[[ Source material open ]]
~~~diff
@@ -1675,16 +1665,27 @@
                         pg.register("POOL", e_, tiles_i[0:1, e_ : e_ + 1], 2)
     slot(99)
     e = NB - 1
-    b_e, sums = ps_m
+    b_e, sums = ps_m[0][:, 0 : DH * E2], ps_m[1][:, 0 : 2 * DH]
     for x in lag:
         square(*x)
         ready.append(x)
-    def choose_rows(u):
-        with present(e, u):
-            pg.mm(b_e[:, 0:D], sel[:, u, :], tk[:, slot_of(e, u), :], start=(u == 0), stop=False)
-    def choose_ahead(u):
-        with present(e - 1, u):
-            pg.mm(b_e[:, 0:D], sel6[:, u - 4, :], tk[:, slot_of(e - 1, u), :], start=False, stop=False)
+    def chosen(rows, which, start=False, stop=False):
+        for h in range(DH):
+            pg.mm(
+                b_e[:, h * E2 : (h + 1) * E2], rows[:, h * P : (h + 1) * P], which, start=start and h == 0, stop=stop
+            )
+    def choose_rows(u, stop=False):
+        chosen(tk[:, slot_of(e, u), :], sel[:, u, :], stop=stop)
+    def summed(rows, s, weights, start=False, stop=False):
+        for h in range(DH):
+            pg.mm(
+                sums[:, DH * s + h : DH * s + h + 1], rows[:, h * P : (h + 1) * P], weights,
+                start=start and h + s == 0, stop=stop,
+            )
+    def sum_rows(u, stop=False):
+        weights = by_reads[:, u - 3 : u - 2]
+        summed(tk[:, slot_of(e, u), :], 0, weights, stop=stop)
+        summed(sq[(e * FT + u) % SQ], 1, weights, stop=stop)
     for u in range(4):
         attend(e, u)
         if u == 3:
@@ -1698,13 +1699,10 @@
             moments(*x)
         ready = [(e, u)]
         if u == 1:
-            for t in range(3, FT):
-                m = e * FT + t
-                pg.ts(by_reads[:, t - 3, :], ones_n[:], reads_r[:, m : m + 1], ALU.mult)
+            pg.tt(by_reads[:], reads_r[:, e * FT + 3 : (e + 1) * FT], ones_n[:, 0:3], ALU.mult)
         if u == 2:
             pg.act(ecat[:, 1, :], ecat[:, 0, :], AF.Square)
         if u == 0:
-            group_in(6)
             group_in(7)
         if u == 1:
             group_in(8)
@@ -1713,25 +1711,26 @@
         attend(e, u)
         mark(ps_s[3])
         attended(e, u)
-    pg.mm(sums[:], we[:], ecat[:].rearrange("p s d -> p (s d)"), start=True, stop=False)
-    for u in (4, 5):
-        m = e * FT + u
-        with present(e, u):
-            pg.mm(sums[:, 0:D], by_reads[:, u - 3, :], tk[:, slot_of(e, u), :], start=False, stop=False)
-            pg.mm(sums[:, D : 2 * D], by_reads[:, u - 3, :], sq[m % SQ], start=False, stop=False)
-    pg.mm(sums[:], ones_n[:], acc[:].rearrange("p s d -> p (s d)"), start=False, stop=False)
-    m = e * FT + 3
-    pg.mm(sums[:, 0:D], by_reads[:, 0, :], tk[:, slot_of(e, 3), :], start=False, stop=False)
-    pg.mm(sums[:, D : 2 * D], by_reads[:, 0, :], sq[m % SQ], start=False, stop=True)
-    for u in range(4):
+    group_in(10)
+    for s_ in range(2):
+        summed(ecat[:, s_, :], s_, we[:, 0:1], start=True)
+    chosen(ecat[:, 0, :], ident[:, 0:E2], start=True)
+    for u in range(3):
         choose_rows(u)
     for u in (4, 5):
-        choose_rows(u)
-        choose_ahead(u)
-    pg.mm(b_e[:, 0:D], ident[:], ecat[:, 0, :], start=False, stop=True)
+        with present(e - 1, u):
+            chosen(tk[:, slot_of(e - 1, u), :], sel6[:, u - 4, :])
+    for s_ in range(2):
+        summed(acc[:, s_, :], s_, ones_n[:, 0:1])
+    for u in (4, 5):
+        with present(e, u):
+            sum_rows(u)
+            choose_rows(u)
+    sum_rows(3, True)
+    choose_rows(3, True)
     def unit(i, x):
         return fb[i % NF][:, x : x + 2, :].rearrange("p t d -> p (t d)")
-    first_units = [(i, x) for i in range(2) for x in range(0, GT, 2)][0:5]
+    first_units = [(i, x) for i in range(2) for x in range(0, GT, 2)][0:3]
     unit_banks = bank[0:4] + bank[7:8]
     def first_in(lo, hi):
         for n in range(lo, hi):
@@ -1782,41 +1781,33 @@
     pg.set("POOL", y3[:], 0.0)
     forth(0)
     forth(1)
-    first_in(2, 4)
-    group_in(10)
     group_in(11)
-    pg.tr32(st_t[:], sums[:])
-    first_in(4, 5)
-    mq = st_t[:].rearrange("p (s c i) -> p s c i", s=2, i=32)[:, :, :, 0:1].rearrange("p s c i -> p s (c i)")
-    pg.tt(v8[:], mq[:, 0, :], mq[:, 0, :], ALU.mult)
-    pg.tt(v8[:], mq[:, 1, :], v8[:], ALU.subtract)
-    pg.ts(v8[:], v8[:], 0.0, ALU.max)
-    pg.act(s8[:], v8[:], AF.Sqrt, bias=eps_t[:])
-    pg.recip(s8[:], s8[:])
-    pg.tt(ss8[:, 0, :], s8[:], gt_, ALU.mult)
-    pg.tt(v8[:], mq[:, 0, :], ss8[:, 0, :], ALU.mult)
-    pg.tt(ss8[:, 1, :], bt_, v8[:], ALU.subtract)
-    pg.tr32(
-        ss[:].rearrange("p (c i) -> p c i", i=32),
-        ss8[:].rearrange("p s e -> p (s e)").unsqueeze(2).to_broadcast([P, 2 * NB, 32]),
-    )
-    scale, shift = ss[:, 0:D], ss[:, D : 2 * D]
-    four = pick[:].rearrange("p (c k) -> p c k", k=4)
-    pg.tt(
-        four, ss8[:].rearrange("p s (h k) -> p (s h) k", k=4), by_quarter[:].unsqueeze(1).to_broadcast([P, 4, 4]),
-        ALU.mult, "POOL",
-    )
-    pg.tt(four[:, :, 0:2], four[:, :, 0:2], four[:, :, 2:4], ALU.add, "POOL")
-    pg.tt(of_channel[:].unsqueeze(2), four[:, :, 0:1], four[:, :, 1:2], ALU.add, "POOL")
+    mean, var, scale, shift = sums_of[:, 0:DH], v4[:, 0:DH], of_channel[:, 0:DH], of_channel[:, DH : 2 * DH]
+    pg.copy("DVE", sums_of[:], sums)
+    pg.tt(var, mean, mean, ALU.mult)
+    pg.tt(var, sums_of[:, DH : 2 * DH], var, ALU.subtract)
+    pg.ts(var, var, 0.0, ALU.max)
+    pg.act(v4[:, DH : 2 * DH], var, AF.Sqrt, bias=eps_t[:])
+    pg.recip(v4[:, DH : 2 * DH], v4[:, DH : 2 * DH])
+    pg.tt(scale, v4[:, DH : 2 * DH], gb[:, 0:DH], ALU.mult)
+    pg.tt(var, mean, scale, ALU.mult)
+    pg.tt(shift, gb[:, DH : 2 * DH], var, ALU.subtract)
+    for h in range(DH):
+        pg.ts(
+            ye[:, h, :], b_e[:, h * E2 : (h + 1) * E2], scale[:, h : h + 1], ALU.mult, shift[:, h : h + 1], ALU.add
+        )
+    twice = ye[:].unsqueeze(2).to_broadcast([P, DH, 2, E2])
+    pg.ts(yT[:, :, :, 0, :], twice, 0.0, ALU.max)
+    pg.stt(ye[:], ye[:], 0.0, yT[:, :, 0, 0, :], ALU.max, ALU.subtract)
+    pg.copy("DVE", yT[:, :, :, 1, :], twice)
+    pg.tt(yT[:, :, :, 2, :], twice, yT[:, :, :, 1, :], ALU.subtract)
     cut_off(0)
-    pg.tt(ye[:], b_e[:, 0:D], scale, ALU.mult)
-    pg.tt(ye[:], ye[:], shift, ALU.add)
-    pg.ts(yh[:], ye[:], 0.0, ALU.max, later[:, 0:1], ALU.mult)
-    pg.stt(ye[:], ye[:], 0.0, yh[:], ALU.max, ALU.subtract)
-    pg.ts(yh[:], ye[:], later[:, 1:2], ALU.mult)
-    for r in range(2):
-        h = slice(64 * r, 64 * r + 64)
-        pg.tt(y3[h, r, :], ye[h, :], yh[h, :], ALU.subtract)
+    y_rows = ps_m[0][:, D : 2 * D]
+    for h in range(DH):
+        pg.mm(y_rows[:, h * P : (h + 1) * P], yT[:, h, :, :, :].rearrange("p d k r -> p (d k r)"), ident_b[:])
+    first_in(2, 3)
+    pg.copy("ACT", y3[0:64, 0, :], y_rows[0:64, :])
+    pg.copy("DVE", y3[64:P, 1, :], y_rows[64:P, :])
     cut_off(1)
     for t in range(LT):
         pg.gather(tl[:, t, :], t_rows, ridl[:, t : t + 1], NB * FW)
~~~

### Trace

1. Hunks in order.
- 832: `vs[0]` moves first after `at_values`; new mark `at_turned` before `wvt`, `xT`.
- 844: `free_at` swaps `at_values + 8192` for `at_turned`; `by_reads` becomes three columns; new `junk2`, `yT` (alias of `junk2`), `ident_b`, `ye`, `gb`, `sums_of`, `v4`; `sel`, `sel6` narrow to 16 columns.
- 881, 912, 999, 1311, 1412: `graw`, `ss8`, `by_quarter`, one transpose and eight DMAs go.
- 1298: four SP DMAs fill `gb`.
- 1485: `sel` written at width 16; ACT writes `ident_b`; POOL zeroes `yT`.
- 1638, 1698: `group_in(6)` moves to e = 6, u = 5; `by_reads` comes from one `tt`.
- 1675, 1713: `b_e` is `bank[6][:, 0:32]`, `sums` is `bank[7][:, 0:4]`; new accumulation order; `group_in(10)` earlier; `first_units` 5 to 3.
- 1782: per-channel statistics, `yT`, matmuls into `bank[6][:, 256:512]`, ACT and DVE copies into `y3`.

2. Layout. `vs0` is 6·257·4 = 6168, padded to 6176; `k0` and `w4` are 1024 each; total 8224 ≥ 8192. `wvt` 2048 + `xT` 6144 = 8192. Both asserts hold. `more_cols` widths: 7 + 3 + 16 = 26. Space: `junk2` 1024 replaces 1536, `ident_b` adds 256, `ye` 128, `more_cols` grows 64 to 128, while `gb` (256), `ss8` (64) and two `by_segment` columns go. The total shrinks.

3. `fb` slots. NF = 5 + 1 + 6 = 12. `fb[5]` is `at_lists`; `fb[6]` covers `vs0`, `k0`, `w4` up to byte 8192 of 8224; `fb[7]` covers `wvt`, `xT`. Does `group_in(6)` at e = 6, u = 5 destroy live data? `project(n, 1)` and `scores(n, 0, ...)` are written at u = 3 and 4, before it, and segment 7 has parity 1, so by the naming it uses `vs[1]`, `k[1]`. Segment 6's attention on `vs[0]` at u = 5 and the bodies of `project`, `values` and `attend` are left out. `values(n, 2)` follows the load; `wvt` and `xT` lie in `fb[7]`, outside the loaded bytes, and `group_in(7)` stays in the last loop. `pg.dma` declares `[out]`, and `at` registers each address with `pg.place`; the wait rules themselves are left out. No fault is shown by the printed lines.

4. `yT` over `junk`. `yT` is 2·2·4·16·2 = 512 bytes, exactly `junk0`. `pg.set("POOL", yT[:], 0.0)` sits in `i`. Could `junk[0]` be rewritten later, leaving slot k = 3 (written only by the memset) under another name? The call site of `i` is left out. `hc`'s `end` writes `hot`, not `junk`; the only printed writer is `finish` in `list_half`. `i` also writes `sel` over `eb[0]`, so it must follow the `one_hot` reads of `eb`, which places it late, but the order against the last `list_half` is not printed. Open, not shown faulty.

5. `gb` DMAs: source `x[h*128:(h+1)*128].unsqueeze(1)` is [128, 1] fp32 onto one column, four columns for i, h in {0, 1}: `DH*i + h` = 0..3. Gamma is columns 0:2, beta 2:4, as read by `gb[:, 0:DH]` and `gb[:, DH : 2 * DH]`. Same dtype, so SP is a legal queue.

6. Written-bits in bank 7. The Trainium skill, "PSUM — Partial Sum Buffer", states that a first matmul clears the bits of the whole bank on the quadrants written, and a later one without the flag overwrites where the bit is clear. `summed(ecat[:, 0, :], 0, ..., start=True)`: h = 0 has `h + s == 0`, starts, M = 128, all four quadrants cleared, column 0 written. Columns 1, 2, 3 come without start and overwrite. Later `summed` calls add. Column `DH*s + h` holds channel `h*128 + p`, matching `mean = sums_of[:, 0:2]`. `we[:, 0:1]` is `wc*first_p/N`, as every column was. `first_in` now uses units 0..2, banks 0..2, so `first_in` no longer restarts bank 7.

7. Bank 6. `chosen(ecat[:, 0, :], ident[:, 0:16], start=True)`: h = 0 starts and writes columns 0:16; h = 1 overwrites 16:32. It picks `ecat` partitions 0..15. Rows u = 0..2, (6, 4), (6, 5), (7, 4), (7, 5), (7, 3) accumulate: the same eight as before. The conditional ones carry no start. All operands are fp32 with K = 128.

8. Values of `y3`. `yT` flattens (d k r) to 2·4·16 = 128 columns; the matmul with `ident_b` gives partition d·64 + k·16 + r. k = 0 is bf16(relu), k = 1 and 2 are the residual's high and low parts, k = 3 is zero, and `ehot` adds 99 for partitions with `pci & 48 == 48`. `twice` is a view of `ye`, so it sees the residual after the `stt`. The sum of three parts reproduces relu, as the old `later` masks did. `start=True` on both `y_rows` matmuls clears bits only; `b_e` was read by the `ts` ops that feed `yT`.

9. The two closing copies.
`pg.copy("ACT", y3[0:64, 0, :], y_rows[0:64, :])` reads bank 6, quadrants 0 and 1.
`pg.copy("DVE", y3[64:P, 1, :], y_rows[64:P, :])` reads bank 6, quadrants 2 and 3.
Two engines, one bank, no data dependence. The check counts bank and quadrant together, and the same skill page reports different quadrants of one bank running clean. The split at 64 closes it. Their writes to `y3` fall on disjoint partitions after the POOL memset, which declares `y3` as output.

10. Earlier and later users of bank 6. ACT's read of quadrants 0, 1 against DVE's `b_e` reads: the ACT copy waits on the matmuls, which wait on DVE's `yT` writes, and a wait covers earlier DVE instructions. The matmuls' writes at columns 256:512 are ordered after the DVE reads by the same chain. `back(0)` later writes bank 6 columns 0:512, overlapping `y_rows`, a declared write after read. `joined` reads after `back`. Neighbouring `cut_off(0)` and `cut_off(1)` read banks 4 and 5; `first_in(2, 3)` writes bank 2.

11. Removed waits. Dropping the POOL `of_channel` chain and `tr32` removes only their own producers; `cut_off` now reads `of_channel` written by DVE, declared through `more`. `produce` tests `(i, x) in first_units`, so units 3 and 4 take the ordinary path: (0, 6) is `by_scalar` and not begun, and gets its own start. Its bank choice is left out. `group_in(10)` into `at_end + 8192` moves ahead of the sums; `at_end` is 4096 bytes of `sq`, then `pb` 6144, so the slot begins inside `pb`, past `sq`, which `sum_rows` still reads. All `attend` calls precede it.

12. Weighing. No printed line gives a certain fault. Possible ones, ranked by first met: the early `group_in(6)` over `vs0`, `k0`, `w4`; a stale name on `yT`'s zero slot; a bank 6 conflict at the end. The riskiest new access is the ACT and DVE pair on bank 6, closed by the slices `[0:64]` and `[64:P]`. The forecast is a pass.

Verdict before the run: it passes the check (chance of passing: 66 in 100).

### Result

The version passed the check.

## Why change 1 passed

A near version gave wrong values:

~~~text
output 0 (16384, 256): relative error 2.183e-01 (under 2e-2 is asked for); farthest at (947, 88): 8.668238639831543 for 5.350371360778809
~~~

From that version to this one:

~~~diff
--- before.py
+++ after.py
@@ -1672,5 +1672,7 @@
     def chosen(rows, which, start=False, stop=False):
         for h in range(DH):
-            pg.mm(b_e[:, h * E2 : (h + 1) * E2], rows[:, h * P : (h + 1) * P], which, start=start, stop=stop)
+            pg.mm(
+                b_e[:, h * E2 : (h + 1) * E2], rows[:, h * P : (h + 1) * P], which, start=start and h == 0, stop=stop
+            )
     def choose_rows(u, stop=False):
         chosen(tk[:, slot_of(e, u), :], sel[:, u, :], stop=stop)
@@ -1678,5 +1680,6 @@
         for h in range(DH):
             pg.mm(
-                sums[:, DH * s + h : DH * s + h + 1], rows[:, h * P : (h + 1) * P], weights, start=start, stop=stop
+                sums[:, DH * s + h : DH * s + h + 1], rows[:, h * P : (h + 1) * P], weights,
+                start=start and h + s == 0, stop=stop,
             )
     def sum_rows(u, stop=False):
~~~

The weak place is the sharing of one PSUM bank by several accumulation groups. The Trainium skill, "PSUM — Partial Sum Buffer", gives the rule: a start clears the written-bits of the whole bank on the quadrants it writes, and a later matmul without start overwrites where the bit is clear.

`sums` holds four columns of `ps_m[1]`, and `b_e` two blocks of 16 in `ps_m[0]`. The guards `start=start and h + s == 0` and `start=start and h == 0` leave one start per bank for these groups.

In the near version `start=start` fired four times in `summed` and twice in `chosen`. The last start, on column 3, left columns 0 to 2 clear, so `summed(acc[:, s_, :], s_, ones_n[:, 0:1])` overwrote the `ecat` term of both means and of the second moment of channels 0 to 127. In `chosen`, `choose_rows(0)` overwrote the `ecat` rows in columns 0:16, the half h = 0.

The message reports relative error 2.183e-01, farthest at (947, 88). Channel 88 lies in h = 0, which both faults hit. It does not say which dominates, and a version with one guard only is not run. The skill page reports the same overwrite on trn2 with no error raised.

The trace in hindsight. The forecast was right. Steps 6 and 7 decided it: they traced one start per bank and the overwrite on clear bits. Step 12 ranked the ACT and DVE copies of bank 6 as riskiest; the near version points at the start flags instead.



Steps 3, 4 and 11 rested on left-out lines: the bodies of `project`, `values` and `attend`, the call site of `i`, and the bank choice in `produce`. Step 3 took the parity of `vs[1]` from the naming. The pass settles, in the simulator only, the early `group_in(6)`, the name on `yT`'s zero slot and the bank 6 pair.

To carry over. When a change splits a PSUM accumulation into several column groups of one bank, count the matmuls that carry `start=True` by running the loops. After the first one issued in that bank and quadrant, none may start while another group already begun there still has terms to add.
[[ Source material closed ]]
#### Work instruction:
Output the lines above exactly, but only those between the line holding "to 16 columns." and the line holding "The total shrinks.", inclusive.

#### Answer to this exercise:
- 844: `free_at` swaps `at_values + 8192` for `at_turned`; `by_reads` becomes three columns; new `junk2`, `yT` (alias of `junk2`), `ident_b`, `ye`, `gb`, `sums_of`, `v4`; `sel`, `sel6` narrow to 16 columns.
- 881, 912, 999, 1311, 1412: `graw`, `ss8`, `by_quarter`, one transpose and eight DMAs go.
- 1298: four SP DMAs fill `gb`.
- 1485: `sel` written at width 16; ACT writes `ident_b`; POOL zeroes `yT`.
- 1638, 1698: `group_in(6)` moves to e = 6, u = 5; `by_reads` comes from one `tt`.
- 1675, 1713: `b_e` is `bank[6][:, 0:32]`, `sums` is `bank[7][:, 0:4]`; new accumulation order; `group_in(10)` earlier; `first_units` 5 to 3.
- 1782: per-channel statistics, `yT`, matmuls into `bank[6][:, 256:512]`, ACT and DVE copies into `y3`.

2. Layout. `vs0` is 6·257·4 = 6168, padded to 6176; `k0` and `w4` are 1024 each; total 8224 ≥ 8192. `wvt` 2048 + `xT` 6144 = 8192. Both asserts hold. `more_cols` widths: 7 + 3 + 16 = 26. Space: `junk2` 1024 replaces 1536, `ident_b` adds 256, `ye` 128, `more_cols` grows 64 to 128, while `gb` (256), `ss8` (64) and two `by_segment` columns go. The total shrinks.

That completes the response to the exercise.